■ Exercise directions: Where a line of the data holds the word "against", copy that line.

Dataset records:
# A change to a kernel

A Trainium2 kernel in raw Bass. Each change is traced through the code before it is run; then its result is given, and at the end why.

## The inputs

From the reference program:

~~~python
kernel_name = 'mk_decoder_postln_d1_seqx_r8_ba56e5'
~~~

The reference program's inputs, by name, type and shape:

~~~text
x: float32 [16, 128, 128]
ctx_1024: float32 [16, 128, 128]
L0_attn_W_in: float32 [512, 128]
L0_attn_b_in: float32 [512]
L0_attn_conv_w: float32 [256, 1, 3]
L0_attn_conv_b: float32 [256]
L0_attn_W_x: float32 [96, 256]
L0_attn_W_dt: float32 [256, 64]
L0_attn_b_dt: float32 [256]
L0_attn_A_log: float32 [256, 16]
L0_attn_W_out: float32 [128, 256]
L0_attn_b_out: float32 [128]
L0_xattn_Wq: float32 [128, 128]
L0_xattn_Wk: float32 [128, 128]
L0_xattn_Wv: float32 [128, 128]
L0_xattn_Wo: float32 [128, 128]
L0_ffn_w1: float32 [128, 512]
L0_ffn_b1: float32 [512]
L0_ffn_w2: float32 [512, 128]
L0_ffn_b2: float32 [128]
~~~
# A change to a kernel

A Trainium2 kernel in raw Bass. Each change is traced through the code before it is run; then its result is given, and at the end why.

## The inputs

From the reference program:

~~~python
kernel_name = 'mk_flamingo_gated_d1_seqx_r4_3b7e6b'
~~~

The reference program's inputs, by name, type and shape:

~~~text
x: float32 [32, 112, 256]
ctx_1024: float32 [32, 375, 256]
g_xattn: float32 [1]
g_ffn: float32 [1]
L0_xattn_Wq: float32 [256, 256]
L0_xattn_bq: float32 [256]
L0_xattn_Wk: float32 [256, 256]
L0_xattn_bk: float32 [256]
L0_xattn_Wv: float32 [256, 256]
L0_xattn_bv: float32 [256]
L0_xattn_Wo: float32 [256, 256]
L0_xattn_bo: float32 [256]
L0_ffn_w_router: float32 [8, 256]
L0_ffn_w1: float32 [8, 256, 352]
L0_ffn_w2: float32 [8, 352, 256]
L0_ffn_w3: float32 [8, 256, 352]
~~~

==

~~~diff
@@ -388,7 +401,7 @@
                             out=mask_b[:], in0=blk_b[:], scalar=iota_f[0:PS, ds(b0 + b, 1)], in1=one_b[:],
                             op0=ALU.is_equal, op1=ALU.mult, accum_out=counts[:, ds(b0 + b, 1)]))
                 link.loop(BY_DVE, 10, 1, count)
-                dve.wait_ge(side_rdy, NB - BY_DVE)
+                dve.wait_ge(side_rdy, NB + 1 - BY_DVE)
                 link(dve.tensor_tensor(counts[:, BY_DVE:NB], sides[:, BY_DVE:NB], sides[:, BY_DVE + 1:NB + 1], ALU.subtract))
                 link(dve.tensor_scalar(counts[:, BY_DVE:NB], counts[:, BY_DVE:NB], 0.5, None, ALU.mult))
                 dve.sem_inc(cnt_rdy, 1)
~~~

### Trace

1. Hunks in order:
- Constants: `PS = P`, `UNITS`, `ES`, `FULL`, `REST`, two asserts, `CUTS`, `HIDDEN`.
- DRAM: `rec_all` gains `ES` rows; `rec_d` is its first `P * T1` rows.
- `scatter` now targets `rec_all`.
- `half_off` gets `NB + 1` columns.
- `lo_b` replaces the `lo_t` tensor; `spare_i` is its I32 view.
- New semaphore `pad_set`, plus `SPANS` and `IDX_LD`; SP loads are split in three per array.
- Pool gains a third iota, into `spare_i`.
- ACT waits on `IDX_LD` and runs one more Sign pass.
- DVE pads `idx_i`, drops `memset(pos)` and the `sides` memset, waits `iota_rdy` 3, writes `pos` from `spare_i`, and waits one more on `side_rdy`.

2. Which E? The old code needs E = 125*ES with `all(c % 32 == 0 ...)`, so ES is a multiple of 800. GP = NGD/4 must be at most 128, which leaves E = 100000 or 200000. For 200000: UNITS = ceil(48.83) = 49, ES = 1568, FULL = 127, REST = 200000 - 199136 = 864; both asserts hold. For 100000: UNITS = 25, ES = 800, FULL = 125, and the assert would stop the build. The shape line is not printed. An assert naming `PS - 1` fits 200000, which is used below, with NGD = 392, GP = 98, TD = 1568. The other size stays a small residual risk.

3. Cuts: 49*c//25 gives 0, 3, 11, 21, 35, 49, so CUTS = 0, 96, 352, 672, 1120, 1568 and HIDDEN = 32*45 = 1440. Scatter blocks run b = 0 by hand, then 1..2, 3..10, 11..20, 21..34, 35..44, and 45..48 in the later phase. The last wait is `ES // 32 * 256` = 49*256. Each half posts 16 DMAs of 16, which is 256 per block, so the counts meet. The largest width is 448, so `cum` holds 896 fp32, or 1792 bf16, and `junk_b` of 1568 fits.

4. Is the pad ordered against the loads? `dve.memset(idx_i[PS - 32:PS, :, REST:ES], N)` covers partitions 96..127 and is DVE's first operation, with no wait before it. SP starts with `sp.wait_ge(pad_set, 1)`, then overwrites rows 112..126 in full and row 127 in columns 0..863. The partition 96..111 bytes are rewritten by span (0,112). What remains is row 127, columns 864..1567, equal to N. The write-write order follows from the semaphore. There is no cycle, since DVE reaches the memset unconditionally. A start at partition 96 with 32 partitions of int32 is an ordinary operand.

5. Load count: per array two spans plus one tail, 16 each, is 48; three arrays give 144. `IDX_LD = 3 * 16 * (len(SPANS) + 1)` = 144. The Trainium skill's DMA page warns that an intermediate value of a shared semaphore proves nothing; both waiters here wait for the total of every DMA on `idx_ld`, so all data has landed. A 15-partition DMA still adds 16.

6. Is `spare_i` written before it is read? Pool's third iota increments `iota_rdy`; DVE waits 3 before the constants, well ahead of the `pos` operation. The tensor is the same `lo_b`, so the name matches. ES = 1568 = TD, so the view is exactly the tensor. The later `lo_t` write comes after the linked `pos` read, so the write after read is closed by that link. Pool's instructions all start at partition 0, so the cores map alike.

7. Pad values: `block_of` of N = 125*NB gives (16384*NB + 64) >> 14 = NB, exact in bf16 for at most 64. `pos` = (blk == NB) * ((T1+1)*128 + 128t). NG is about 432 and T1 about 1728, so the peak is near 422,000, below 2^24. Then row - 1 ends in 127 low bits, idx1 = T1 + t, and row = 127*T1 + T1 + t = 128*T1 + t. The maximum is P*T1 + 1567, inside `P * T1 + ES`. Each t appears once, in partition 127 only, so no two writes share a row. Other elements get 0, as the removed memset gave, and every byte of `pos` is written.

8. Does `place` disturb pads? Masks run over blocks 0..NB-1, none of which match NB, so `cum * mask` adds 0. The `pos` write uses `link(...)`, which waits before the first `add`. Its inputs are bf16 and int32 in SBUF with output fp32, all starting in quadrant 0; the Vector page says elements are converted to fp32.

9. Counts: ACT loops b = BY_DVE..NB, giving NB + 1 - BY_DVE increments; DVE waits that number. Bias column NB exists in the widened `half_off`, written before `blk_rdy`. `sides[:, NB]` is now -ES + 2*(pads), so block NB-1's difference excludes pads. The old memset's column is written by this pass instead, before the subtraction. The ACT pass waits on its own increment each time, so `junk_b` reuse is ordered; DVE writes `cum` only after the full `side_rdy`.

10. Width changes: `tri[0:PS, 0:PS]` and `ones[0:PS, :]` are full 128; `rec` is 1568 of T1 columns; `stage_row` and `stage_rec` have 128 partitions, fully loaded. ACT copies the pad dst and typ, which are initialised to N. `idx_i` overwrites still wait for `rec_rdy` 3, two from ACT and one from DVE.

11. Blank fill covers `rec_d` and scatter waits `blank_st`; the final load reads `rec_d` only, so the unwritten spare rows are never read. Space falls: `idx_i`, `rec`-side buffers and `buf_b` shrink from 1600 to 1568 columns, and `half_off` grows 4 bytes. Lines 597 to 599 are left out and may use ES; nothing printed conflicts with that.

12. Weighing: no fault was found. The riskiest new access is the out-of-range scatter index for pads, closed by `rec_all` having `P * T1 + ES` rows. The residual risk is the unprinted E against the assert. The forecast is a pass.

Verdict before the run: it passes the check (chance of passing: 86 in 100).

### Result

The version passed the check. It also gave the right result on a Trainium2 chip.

■ Problem solution:
4. Is the pad ordered against the loads? `dve.memset(idx_i[PS - 32:PS, :, REST:ES], N)` covers partitions 96..127 and is DVE's first operation, with no wait before it. SP starts with `sp.wait_ge(pad_set, 1)`, then overwrites rows 112..126 in full and row 127 in columns 0..863. The partition 96..111 bytes are rewritten by span (0,112). What remains is row 127, columns 864..1567, equal to N. The write-write order follows from the semaphore. There is no cycle, since DVE reaches the memset unconditionally. A start at partition 96 with 32 partitions of int32 is an ordinary operand.
12. Weighing: no fault was found. The riskiest new access is the out-of-range scatter index for pads, closed by `rec_all` having `P * T1 + ES` rows. The residual risk is the unprinted E against the assert. The forecast is a pass.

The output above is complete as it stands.